:: Problem ::
The reply has to be a number alone, equal to how many lines in the entries below hold the string "names".

------------------------------------

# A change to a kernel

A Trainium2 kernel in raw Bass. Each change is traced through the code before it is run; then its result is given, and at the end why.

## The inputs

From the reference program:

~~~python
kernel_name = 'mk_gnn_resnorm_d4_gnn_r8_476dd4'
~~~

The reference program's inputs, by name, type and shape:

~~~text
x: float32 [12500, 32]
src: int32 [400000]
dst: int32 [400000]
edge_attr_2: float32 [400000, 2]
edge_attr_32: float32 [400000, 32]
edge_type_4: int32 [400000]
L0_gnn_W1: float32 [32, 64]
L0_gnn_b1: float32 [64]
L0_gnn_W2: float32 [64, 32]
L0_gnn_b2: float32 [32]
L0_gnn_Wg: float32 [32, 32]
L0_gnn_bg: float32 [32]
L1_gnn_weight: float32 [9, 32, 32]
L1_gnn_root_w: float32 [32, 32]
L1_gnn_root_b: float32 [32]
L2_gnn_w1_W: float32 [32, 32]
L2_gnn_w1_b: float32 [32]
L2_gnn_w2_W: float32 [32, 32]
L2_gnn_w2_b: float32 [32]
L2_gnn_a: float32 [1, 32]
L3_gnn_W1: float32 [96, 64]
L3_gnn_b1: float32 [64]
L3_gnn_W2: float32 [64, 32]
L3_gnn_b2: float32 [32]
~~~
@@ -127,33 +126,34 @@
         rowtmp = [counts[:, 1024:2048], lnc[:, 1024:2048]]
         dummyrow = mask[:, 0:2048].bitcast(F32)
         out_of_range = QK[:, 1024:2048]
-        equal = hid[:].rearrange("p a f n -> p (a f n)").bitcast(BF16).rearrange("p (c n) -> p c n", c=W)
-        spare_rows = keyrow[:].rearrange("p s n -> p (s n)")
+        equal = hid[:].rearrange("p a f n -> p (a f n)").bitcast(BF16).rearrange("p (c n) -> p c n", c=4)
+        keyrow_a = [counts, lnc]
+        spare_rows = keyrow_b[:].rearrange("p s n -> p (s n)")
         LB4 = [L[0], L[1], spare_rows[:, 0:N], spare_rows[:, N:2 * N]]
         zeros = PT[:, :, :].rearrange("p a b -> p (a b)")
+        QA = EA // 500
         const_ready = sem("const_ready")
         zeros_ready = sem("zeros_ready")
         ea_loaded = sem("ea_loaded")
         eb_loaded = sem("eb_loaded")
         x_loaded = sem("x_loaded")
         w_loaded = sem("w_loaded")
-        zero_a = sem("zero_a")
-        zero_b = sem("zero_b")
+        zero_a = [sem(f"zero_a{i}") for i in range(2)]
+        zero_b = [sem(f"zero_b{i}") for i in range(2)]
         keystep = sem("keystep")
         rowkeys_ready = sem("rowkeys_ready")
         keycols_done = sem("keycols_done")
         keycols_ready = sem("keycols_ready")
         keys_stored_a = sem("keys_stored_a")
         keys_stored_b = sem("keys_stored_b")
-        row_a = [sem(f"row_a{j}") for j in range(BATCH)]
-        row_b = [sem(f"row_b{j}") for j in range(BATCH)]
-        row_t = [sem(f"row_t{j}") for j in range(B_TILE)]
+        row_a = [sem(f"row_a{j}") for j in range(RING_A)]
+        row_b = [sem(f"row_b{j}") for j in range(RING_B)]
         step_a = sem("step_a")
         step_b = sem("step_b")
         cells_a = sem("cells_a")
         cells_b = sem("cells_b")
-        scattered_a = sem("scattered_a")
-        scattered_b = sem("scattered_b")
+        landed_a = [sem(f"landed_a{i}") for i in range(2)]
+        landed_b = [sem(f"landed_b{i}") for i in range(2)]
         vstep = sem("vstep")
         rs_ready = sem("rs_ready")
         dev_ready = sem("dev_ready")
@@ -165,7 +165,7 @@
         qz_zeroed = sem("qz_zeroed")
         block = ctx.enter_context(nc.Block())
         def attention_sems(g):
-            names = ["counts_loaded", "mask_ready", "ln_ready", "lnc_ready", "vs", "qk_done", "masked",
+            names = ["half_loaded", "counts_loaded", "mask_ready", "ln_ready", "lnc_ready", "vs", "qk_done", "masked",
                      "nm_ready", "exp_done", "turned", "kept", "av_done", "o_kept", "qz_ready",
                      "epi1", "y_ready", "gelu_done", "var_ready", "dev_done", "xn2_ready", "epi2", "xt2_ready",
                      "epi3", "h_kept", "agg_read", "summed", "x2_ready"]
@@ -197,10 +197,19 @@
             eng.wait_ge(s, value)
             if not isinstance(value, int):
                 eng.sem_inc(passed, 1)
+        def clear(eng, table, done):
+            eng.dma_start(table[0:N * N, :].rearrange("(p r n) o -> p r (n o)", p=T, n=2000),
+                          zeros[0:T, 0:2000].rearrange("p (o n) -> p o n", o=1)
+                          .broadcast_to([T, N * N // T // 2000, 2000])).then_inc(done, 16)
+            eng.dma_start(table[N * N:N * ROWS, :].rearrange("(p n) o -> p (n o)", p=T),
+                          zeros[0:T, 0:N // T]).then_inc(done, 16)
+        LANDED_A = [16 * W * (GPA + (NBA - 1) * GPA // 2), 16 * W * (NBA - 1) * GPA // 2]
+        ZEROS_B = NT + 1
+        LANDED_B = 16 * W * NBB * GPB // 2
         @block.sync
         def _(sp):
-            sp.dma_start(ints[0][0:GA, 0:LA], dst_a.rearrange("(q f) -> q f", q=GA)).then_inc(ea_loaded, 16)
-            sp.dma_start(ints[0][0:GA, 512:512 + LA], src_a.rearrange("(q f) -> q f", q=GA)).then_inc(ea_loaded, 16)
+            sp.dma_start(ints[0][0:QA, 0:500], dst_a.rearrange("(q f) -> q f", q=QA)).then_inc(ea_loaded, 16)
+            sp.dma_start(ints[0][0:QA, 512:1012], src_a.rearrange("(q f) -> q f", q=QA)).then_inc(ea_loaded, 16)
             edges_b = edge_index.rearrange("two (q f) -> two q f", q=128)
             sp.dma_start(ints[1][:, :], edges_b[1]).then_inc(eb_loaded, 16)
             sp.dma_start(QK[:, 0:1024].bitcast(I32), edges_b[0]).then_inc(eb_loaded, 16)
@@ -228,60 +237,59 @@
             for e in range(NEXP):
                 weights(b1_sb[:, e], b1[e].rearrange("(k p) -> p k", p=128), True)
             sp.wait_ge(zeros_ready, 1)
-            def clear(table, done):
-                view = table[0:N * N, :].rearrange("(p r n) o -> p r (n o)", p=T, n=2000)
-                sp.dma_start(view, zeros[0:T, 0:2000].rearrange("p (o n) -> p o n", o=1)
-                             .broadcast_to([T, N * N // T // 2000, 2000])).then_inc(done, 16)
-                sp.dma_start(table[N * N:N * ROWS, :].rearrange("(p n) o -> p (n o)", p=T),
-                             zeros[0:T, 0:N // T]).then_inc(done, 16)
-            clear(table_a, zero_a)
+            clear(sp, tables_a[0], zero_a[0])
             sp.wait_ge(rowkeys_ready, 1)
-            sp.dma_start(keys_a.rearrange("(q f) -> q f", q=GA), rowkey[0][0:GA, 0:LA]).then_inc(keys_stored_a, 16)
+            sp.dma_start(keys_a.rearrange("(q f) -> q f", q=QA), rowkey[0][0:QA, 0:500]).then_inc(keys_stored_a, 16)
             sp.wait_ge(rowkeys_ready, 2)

------------------------------------

:: Solution to the problem ::
2